Both Raksha and Rajeela emphasised that there is a need for a community of female filmmakers to share energy and protect one another. ‘‘There should be equality in crew composition at every level. Changes need to start from the Film Development Board and unions themselves.’’
Among the participants themselves, the conversation is more layered.
Male participant Grishm Shrestha said he approaches his work without a strict gender lens. ‘‘I believe I have the right to tell the story of my sister, my mother, or my daughter,’’ he said. ‘‘The important thing is to do the research.’’
Still, he acknowledged that perspective has its limits.

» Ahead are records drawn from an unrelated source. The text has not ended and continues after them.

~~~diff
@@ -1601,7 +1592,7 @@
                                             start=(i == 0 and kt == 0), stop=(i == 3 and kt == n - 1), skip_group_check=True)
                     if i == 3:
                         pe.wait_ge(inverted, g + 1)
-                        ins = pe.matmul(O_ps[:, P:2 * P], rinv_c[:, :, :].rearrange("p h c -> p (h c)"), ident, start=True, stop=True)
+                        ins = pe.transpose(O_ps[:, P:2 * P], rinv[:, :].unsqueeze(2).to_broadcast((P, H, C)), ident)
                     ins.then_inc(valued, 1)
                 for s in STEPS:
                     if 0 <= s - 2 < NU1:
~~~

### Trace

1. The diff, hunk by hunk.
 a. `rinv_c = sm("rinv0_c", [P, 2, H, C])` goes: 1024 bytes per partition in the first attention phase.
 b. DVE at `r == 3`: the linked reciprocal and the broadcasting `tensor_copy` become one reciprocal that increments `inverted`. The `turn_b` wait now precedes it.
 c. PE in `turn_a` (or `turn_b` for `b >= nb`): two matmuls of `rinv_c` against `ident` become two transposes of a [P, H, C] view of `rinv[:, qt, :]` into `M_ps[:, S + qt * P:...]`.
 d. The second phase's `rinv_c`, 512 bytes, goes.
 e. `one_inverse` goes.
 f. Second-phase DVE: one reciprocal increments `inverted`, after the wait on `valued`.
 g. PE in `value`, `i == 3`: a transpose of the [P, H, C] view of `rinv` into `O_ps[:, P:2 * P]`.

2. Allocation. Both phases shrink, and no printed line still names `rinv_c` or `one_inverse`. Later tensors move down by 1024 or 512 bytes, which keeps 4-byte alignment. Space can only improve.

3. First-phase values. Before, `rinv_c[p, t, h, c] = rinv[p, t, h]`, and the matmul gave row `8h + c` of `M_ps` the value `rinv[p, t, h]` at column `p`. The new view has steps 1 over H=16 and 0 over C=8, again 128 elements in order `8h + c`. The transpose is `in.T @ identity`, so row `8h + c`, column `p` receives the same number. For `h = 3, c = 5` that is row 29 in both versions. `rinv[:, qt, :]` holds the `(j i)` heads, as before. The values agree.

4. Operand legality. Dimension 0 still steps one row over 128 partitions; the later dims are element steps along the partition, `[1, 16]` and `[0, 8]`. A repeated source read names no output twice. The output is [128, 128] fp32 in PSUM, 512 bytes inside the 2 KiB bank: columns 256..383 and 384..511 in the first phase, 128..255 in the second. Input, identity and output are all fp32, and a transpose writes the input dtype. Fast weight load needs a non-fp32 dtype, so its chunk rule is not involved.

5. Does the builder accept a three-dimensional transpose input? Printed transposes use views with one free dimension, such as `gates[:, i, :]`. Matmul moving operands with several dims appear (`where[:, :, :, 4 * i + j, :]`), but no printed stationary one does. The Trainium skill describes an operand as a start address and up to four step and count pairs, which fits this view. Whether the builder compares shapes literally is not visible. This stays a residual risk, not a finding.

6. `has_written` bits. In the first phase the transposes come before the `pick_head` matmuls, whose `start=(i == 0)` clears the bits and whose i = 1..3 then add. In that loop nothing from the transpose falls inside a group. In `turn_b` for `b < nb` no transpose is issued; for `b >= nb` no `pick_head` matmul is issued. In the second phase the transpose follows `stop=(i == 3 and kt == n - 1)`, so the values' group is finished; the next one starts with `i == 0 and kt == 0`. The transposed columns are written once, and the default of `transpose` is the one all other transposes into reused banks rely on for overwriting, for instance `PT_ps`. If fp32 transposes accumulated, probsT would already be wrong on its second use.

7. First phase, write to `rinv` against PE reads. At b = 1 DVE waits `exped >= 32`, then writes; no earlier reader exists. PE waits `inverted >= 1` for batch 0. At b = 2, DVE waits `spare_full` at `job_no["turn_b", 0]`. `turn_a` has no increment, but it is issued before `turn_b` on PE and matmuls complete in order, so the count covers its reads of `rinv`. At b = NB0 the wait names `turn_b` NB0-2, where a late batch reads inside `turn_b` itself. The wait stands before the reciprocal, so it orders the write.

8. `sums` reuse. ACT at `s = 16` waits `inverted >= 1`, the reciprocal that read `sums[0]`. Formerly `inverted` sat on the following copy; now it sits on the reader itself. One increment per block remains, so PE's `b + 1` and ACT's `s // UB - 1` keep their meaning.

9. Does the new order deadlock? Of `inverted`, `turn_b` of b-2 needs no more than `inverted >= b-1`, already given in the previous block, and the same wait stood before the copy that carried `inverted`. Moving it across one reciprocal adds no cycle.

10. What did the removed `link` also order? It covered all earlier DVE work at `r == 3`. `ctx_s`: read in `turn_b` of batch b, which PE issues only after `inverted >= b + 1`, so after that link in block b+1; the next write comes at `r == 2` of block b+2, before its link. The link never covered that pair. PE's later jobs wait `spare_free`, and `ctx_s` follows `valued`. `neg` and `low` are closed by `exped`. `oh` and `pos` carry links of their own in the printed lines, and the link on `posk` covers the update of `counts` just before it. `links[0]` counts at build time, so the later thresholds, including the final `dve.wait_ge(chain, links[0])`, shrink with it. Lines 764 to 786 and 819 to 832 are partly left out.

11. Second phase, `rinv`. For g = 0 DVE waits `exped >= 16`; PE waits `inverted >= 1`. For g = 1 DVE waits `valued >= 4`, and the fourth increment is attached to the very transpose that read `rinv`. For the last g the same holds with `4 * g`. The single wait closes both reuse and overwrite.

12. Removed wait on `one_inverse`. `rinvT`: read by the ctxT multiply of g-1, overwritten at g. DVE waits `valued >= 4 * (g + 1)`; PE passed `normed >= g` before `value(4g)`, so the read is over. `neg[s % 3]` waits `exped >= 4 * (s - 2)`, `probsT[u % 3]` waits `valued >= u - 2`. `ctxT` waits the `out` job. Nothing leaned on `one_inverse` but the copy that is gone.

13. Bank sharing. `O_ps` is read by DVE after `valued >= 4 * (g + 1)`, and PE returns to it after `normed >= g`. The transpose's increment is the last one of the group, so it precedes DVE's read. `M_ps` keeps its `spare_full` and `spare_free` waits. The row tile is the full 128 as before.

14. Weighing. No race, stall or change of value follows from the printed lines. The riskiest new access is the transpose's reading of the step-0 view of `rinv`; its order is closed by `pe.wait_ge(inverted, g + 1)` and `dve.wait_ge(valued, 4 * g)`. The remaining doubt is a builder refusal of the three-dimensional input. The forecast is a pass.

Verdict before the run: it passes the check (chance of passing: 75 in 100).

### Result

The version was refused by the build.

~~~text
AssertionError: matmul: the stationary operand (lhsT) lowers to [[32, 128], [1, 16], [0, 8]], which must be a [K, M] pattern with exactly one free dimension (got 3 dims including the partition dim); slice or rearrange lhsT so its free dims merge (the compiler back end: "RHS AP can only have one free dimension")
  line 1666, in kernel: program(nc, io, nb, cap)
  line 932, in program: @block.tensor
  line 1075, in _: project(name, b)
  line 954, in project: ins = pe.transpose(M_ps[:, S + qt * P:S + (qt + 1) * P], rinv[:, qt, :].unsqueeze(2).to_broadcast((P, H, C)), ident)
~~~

When asked if a female mentor could have added something to a story with women at its centre, he said: ‘‘Of course, I realise that. While a man might understand the emotions of a father, he might not fully grasp the specific emotions of a mother. Having a female mentor would have brought another dimension.’’
For female participant, Sanjila Jugjali Pun, one of the three women selected to direct a project at the lab and someone without formal film school training, the experience was both empowering and incomplete. Her team entered the lab knowing the composition of the mentoring panel.
‘‘We knew there was a 50-50 chance of not having women mentors,’’ she said. ‘‘It wasn’t like we did not know.’’ Their story is centred on women so they had raised the issue of wanting women mentors. To this they were very open and honest about their struggle of not finding other suitable mentors.
Pun said the effort to connect them with women in the industry has continued beyond the formal programme. ‘‘Even after the lab has ended, they are still trying to connect us with women directors and writers,’’ she said.
Nepal is a country where women make up 51 percent of the population. Stories about women have become some of the most commercially and critically significant works in Nepali cinema. And yet, the rooms where those stories are developed, funded, and selected remain overwhelmingly male.
The question is not whether women exist in sufficient numbers to be part of these spaces—they do. The question is why Nepal’s film industry continues to trust its stories predominantly to men—and whose silence it has learned to mistake for absence.